Thursday, October 31, 2019

Fear's power and the threat's proximity

“If you're not haunted by something, as by a dream, a vision, or a memory, which are involuntary, you're not interested or even involved.”
Jack Kerouac, Book of Sketches

 Close calls in our own back yard

 By Rob Carrigan,

We tend to measure fear by how close it comes to us. If some thing threatens — especially in our own backyard, next door, or even down the street, we pay attention. That applies to the street near my house, on which I drive everyday to work.

"This town, known as Colorado’s Sweetheart City, had a little more sweetness than it could handle Friday," read a wire piece in the Los Angeles Times February 16, 1990, when the large storage tank exploded sending Molasses into the neighborhoods around the the Western Sugar Company in Loveland, Colorado.

"A molasses storage tank sprang a leak before dawn, spilling its gooey contents onto city streets and an industrial park. The molasses, stiffened by near-zero temperatures, flowed slowly and more than a foot deep about one-half mile down a city street. City officials estimated that about 100,000 gallons spilled from the tank, which was at an old sugar factory."

 It called to mind a much more devastating accident in the Boston area nearly 100 years ago.

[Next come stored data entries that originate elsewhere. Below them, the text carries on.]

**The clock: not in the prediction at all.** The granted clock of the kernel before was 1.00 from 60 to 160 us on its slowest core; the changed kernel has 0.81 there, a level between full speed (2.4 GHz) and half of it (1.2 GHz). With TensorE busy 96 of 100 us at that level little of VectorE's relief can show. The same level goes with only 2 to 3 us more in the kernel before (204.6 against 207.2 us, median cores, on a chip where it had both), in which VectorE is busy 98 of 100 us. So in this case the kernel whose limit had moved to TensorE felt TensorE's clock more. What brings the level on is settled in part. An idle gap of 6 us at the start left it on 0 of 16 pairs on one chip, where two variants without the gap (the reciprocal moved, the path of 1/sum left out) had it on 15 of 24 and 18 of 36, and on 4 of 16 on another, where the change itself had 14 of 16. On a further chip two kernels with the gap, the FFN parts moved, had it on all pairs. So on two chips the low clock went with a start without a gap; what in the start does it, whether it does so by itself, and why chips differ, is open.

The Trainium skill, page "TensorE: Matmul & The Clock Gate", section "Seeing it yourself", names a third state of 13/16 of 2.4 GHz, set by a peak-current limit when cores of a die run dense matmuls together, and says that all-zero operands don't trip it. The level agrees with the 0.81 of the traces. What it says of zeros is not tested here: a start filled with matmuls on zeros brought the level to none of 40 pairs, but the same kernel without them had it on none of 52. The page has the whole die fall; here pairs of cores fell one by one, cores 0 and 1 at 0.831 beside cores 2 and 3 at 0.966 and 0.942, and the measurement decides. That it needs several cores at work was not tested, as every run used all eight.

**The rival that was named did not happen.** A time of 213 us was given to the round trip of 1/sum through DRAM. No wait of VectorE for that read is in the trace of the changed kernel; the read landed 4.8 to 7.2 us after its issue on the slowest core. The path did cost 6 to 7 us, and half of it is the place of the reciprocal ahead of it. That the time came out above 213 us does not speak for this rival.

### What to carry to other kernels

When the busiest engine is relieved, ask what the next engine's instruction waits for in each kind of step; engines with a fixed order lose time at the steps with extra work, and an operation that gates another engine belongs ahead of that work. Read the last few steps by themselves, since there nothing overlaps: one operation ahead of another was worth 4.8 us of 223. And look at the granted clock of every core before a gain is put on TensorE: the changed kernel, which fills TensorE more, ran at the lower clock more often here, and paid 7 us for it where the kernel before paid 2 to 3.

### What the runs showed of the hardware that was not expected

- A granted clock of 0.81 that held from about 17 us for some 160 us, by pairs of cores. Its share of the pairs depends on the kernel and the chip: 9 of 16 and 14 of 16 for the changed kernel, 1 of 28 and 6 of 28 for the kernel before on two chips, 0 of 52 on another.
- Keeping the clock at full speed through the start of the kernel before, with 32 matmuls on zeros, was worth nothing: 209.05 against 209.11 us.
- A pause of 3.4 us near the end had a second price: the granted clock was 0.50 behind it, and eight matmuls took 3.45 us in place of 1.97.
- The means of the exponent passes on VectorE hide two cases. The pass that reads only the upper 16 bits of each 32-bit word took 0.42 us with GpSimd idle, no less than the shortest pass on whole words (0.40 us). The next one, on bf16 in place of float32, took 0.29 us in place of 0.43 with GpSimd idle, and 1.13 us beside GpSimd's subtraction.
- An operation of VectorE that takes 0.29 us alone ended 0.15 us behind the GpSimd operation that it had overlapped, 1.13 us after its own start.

"Around lunchtime on the afternoon of January 15, 1919, a giant tank of molasses burst open in Boston’s North End. More than two million gallons of thick liquid poured out like a tsunami wave, reaching speeds of up to 35 miles per hour. The molasses flooded streets, crushed buildings and trapped horses in an event that ultimately killed 21 people and injured 150 more. The smell of molasses lingered for decades," wrote Emily Sohn for the History Channel.

"Already pinned down by fallen buildings, some victims then became stuck in molasses. The liquid was a foot deep in some places. At least one person died by asphyxiation hours after the accident, Sharp says. Rescue efforts would have likely been easier, she speculates, if the accident had happened in the heat of July and the molasses had been able to spread further out from the tank."

Seems like an uncommonly cruel way to go, to me. 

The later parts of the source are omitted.